The Atomic Age came to an end in the mid-1960s, as new events and concerns drove the fear of nuclear war from the minds of many Americans. The Cuban missile crisis of October 1962 represented the peak of anxiety about nuclear war, but afterward the Soviet Union and the United States agreed to take the first steps toward nuclear disarmament. While this action allowed many Americans to breathe a sigh of relief, other concerns, such as the civil rights movement and the escalating Vietnam War, occupied center stage. At the same time, increased interest in the space race, which had started with the Soviet launching of the Sputnik satellite in 1957, made images of space exploration the new symbols of modern technology.

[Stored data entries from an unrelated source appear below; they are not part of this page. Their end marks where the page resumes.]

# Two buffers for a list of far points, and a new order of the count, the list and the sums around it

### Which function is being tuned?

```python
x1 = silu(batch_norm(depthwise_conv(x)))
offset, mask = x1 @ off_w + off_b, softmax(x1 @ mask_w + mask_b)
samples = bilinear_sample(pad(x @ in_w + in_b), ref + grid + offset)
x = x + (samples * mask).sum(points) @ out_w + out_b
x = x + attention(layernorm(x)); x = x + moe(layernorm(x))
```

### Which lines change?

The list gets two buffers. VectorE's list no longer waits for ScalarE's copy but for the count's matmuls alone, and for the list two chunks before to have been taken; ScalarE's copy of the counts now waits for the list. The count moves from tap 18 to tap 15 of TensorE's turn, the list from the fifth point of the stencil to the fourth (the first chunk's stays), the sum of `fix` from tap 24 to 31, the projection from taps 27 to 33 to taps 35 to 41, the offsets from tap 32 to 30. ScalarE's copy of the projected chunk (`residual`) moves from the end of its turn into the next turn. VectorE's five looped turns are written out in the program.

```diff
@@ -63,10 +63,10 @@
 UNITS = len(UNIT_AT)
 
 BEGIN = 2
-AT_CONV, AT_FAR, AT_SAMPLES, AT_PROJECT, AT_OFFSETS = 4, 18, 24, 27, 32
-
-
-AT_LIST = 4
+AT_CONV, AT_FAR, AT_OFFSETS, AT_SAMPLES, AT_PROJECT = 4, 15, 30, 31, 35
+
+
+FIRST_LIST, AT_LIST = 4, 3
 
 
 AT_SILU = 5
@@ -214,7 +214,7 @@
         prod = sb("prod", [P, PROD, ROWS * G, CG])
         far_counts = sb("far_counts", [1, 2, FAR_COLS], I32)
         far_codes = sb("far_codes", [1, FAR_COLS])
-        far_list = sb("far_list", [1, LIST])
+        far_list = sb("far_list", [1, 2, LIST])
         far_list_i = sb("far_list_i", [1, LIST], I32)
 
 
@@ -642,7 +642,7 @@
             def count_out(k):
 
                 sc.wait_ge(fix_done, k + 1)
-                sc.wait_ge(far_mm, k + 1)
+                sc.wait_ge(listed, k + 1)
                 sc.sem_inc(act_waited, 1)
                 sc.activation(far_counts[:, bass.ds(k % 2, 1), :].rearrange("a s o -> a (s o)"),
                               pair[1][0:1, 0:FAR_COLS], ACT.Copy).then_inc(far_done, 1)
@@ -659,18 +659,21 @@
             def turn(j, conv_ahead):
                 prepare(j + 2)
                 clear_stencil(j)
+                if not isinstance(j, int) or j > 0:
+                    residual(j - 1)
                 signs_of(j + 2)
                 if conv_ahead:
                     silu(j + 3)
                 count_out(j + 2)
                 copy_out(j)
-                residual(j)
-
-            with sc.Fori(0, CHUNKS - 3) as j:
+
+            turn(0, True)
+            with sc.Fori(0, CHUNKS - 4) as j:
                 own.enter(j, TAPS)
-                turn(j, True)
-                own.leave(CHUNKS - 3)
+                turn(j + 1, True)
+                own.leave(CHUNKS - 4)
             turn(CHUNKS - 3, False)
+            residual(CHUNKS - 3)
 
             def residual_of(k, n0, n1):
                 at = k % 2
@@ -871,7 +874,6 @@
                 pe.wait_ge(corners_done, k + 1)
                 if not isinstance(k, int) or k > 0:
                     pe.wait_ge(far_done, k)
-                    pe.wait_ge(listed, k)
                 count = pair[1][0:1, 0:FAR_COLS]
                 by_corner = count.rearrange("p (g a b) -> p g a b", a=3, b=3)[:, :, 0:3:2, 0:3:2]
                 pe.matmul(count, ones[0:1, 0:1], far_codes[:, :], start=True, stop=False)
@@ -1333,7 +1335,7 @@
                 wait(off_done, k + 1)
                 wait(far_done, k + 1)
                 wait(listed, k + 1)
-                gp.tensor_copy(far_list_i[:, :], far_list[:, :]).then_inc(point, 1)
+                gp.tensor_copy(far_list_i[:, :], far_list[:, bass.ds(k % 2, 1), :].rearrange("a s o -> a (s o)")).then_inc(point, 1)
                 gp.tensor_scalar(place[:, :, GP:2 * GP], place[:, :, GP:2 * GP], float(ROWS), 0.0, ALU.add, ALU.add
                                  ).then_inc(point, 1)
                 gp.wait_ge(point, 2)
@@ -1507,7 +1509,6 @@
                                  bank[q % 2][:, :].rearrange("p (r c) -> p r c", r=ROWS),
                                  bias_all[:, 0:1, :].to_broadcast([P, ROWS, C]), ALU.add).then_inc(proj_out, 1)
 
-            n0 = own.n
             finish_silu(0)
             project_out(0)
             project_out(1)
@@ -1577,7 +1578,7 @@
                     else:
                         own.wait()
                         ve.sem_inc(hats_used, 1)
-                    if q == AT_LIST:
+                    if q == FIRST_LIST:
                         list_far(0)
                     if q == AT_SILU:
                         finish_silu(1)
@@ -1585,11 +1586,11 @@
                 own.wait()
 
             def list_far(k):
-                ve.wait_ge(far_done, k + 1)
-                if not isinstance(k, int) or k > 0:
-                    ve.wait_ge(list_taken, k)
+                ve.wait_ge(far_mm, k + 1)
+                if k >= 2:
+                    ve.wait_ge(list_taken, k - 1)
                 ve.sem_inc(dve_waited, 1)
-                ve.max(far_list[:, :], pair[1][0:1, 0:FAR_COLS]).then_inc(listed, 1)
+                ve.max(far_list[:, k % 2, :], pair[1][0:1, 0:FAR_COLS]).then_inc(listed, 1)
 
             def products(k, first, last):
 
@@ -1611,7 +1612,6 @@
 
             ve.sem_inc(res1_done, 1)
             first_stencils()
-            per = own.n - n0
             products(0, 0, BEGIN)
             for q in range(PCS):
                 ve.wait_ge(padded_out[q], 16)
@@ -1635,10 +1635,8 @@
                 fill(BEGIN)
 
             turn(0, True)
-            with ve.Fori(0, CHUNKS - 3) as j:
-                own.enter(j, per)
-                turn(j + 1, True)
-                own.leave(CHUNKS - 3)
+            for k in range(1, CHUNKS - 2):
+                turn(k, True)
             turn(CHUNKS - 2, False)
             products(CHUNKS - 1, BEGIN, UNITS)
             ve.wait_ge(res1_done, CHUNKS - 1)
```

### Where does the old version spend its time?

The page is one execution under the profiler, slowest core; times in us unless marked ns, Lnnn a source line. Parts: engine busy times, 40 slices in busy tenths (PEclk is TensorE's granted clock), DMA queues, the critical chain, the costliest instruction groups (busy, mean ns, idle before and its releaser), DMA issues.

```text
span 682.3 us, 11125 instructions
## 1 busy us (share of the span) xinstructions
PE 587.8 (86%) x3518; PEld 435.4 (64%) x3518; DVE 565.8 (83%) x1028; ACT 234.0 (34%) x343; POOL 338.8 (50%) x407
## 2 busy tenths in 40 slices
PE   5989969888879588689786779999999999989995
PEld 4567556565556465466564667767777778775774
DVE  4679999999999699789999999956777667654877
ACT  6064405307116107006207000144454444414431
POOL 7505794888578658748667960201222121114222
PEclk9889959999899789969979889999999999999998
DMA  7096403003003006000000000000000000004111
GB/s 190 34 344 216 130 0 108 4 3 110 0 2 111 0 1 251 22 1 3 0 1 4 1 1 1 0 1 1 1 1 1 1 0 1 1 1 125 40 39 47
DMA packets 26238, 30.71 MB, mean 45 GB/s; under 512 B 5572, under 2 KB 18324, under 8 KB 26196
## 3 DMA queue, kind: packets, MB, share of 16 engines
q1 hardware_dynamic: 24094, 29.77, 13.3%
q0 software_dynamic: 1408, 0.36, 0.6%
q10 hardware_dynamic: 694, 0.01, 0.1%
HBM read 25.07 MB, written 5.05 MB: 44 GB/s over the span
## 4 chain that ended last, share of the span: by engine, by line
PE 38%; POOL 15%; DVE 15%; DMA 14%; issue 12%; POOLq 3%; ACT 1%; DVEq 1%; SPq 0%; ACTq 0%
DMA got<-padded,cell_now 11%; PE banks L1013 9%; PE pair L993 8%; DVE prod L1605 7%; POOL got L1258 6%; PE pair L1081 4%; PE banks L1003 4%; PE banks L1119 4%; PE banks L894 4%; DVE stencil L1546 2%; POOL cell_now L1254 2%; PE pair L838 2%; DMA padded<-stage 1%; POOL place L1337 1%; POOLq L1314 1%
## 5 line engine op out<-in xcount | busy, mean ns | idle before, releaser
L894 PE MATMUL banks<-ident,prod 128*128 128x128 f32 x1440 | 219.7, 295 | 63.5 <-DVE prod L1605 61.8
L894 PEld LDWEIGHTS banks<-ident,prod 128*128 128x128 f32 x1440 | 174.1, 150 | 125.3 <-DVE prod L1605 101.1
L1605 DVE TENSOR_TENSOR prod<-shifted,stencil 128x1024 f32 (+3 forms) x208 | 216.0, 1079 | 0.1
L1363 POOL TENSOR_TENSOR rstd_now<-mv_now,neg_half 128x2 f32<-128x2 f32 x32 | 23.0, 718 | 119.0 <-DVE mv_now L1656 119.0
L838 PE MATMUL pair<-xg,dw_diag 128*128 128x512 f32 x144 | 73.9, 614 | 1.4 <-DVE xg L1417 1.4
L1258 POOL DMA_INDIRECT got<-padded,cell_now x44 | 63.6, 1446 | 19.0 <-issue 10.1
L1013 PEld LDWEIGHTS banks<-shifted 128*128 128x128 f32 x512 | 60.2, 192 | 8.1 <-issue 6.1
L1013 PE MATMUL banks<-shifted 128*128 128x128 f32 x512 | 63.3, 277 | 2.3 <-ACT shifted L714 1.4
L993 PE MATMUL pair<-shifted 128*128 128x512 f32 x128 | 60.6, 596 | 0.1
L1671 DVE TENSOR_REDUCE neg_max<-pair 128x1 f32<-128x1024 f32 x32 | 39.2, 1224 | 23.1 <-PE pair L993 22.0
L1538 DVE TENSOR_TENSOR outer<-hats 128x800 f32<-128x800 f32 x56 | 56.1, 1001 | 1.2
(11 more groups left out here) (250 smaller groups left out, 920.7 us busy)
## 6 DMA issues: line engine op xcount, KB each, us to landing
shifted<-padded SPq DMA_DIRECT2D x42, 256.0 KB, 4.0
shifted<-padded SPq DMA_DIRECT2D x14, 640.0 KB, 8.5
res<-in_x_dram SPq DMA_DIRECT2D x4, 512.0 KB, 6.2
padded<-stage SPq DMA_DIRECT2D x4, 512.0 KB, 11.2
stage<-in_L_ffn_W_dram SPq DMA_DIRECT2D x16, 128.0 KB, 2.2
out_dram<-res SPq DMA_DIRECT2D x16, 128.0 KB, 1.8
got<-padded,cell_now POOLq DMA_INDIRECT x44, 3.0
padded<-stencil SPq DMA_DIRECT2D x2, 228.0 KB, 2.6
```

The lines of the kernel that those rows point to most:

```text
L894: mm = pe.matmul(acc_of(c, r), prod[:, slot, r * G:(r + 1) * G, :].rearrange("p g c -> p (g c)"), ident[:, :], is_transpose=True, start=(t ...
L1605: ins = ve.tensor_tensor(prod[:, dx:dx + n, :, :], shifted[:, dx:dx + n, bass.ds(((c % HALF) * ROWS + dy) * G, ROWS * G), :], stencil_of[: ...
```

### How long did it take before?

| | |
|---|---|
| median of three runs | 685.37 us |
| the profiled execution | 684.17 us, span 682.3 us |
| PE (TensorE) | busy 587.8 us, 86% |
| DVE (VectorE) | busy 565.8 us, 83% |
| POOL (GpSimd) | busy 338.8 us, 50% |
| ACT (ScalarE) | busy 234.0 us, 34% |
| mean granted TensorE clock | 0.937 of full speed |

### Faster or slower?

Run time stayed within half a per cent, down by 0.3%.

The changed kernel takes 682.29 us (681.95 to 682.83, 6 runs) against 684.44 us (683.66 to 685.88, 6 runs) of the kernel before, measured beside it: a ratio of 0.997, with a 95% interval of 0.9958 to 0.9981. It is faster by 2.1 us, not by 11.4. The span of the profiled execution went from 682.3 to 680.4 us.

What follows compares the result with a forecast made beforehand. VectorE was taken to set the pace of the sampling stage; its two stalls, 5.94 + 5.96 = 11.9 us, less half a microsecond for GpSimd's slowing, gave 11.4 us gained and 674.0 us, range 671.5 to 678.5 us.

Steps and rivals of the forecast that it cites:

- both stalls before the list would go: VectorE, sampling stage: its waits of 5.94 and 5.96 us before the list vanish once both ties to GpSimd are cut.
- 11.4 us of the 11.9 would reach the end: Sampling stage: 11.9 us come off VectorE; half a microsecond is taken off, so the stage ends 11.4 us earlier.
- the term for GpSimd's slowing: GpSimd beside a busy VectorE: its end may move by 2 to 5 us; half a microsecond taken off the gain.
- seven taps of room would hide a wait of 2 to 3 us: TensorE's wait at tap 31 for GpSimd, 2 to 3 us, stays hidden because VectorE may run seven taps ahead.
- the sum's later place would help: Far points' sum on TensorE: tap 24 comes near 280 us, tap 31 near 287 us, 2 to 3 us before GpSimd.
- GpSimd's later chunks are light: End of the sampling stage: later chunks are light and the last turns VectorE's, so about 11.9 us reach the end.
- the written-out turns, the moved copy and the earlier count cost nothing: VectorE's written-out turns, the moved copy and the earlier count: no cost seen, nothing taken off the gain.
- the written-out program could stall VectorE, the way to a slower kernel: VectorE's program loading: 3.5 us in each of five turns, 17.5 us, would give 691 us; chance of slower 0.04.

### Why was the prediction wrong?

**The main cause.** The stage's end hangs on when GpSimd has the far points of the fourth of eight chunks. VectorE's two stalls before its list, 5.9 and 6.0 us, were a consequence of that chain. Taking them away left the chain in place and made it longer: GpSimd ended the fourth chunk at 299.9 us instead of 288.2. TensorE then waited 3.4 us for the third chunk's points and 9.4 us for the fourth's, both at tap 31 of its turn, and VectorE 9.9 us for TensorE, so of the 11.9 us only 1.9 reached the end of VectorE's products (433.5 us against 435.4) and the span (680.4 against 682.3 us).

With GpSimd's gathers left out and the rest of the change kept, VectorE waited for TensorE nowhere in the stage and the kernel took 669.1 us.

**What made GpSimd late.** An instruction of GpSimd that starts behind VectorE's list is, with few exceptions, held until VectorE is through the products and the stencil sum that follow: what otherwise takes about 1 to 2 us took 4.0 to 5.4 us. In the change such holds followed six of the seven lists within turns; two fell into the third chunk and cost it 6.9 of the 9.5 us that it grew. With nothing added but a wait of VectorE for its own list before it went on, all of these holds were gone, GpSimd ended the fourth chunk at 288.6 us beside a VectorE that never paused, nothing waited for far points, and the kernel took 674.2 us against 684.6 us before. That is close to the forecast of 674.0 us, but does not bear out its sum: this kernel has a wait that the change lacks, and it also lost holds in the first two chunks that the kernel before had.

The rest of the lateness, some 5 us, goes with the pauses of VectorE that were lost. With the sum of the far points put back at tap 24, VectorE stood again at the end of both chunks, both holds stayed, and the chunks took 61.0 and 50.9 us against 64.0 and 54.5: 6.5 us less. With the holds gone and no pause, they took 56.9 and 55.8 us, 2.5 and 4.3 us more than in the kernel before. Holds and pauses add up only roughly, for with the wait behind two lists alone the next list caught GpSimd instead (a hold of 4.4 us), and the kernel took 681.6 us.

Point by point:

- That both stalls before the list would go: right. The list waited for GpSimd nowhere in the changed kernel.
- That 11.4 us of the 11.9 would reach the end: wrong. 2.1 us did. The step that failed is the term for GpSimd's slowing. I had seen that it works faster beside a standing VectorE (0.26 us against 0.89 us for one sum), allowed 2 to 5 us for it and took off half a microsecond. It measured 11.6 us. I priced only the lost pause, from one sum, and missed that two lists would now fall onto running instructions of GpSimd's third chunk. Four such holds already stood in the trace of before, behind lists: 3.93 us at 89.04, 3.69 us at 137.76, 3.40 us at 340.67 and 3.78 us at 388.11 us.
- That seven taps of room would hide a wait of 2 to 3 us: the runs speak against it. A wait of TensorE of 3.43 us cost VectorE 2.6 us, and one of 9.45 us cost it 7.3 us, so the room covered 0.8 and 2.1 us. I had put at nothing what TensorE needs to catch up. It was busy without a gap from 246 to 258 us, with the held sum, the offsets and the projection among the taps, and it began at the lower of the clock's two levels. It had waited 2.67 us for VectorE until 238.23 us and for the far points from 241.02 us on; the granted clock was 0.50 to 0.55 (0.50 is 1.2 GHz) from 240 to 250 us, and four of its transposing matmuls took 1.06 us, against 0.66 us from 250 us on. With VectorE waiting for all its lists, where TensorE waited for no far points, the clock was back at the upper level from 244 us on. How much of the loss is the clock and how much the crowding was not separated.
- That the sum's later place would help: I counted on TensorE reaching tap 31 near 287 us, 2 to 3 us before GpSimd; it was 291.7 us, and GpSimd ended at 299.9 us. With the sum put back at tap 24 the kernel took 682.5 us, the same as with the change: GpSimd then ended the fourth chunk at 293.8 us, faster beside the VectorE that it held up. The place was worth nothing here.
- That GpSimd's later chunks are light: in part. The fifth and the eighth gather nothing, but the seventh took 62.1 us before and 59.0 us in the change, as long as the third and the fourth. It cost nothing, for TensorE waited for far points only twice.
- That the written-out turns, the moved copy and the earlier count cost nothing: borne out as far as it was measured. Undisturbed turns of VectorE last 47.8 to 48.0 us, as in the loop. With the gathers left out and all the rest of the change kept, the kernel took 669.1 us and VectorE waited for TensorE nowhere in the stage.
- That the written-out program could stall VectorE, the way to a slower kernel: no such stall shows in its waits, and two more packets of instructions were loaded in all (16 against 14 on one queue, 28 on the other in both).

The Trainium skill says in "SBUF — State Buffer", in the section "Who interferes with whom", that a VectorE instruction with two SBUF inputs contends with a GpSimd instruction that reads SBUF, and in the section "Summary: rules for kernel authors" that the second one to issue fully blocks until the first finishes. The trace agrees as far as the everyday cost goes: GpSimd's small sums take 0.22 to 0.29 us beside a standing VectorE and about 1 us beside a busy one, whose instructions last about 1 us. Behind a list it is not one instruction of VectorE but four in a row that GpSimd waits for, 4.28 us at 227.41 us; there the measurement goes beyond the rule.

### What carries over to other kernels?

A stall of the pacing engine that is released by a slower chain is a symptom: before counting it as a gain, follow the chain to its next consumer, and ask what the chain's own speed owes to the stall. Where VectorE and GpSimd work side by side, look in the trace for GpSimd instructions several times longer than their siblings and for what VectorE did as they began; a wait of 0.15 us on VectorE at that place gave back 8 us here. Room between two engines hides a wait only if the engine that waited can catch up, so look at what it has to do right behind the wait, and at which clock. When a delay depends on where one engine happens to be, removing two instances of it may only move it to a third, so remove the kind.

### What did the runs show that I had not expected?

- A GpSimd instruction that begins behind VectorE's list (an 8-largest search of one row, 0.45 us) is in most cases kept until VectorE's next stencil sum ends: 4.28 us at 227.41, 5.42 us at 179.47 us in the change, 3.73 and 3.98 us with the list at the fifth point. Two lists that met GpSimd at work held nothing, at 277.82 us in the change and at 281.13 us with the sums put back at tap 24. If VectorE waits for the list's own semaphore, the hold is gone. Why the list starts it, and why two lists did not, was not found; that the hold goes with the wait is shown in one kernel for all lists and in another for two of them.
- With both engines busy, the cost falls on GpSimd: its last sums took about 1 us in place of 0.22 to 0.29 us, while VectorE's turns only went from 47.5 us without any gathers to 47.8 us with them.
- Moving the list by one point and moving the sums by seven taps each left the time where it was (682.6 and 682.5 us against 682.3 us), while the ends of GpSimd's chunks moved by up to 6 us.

Despite international agreements about nuclear testing, the United States and the Soviet Union continued to build up their atomic arsenals into the 1980s. Concerns about nuclear warfare resurfaced as the government emphasized the development of 'Star Wars' technology during the Reagan administration. At the same time, accidents at nuclear power plants renewed public anxiety about the safety of atomic energy. Protests against nuclear plants and atomic weapons demonstrated that although the so-called 'Atomic Age' had passed, its legacies lived on.

Percentage of Americans who felt nuclear war was America's most urgent problem:

1959 64%
1964 16%

(These statistics are from Gallop polls.)

The beginning of the end of the Atomic Age occurred in October 1962. The Soviet Union installed atomic missiles in Communist Cuba and pointed them toward the United States. President Kennedy placed a naval blockade around the island, and for about a week the world held its breath waiting for World War III to start. On October 29th, the leader of the Soviet Union, Nikita Khrushchev, agreed to remove the missiles from Cuba and the crisis came to a quiet end. Less than a year later, in July 1963, Khrushchev and Kennedy signed a treaty to prohibit above-ground atomic testing. Once a third world war had been averted and mushroom clouds became an image of the past, fewer Americans considered nuclear war to be on the horizon.

End of an Era panel.

Cover of Dairyland Current Matters depicting a hand holding a mushroom cloud, June 1962.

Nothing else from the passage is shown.